After months of conflicting signals on abortion, Rudolph W. Giuliani is planning to offer a forthright affirmation of his support for abortion rights in public forums, television appearances and interviews in the coming days, despite the potential for bad consequences among some conservative voters already wary of his views, aides said yesterday.
Well, if you want to put some distance between you and the pack, this is the way to do it.
It could, of course, put him some distance behind the pack, scuttle his candidacy. My suspicion, though, is that it may actually strengthen his candidacy. My suspicion is that there are a lot of Republicans out there who are dismayed by the constant pandering to “the base”; who in fact are fed up with the base, have come to believe to believe that the base, which helped propel the party and the conservative movement itself to power, now is detrimental to the party.
The rap on the Democratic Party as it rusted in the 1970s, and to an extent now, is that it had become a motley collection of interest groups. The Republican Party itself now bears a resemblance to this; though the interest groups are far fewer in number, they wield considerably more influence within the party than any one left-wing group could have.

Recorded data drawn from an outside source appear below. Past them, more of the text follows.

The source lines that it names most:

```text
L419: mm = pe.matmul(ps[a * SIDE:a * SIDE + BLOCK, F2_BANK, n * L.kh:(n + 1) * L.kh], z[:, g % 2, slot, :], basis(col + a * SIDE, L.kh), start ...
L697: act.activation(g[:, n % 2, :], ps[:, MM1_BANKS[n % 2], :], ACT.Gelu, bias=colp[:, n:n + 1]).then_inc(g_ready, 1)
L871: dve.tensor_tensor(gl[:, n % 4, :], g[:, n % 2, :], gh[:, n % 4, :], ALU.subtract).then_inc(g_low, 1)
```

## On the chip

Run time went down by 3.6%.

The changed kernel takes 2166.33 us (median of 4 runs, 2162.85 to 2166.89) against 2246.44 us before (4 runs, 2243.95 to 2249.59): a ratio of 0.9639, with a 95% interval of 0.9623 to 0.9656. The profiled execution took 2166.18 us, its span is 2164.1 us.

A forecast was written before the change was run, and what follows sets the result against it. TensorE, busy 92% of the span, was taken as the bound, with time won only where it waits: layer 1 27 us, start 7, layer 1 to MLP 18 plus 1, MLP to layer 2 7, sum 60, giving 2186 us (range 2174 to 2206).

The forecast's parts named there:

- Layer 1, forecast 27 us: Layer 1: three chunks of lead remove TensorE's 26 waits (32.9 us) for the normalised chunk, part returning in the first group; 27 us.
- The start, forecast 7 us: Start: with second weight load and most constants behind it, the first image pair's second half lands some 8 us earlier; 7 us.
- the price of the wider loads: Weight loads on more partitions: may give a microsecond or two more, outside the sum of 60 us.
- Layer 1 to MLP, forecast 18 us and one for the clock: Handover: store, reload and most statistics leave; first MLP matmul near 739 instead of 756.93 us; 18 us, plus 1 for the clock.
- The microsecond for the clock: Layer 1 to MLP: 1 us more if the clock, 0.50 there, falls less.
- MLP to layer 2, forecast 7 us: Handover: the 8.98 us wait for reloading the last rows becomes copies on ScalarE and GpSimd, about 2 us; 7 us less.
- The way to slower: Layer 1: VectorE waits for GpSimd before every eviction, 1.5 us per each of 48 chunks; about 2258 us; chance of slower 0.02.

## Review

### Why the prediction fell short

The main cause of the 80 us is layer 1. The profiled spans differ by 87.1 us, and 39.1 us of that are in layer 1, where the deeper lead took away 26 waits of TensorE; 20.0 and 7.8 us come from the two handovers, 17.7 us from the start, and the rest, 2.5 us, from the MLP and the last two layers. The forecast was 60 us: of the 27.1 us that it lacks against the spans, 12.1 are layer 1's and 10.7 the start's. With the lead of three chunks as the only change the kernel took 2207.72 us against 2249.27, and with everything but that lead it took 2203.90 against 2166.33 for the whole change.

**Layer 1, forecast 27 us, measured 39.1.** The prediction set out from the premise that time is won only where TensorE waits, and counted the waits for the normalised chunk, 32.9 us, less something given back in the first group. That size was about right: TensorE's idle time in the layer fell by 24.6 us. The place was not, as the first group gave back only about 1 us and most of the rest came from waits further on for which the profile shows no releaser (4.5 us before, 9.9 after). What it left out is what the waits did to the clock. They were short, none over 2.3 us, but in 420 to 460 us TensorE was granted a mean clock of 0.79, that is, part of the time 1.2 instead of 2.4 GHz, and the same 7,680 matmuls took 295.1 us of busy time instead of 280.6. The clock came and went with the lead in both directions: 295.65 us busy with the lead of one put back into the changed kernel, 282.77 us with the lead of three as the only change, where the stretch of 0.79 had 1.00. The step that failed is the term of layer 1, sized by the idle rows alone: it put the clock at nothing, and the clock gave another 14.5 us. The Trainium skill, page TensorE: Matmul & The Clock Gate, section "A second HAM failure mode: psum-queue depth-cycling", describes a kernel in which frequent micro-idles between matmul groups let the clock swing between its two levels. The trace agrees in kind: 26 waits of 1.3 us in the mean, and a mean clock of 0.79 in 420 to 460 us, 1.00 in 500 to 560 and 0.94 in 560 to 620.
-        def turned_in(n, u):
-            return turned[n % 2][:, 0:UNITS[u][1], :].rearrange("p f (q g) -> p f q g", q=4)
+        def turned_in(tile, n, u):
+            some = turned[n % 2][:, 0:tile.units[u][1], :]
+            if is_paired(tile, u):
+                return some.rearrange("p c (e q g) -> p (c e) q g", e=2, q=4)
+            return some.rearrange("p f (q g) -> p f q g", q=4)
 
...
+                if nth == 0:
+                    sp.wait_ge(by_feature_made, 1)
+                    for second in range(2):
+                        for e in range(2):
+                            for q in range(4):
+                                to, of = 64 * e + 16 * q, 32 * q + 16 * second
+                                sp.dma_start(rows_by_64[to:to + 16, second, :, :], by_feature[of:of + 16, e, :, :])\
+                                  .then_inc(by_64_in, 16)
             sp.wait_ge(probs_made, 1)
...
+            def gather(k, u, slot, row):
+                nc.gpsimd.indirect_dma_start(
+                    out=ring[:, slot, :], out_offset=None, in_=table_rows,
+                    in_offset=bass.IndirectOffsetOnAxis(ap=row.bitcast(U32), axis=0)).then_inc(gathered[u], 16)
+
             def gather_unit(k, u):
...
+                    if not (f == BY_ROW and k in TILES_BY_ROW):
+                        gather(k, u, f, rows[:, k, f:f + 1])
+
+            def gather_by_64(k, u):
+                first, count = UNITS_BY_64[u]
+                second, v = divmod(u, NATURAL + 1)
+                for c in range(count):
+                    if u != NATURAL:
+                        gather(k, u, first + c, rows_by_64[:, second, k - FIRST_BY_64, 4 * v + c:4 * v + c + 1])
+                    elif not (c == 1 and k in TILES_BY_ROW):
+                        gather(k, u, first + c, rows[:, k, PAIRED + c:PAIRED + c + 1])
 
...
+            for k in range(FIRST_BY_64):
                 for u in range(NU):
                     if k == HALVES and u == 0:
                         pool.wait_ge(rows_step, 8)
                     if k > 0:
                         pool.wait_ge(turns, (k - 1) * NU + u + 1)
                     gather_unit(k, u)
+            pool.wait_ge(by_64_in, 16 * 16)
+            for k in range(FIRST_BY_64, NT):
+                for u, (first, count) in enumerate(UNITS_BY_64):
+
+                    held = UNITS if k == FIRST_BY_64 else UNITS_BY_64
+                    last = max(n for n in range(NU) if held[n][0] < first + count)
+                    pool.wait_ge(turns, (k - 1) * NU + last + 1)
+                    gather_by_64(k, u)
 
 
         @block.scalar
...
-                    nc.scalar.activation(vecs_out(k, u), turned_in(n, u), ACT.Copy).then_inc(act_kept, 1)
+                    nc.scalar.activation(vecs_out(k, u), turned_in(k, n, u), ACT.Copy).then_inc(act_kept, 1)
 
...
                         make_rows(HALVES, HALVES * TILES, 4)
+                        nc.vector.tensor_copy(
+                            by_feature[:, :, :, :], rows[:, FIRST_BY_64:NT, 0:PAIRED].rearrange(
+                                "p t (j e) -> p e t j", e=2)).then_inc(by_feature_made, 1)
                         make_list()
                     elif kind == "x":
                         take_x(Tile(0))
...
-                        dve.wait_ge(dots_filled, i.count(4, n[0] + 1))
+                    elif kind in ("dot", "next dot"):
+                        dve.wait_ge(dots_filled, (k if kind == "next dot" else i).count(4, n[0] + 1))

The perception - among Democrats, a growing number of libertarians, among moderate Republicans themselves - is that these interest groups have come to dominate the party, to define it. And the fear, then, is that the Republican Party, by permitting this, may cease to be a truly national party.
Giuliani’s move either short-circuits that - or, if he’s chewed up and spit out by the culture warriors, if his candidacy now fails, he reinforces it, he hastens it. But on another level, isn’t it curious - nice - to see one of the perceived front-runners say, “Screw it, I’m not going to pander.” Giuliani’s past, of course, makes that pandering virtually impossible anyway. So maybe this is less bravery on his part than a realization that this might be his only hope.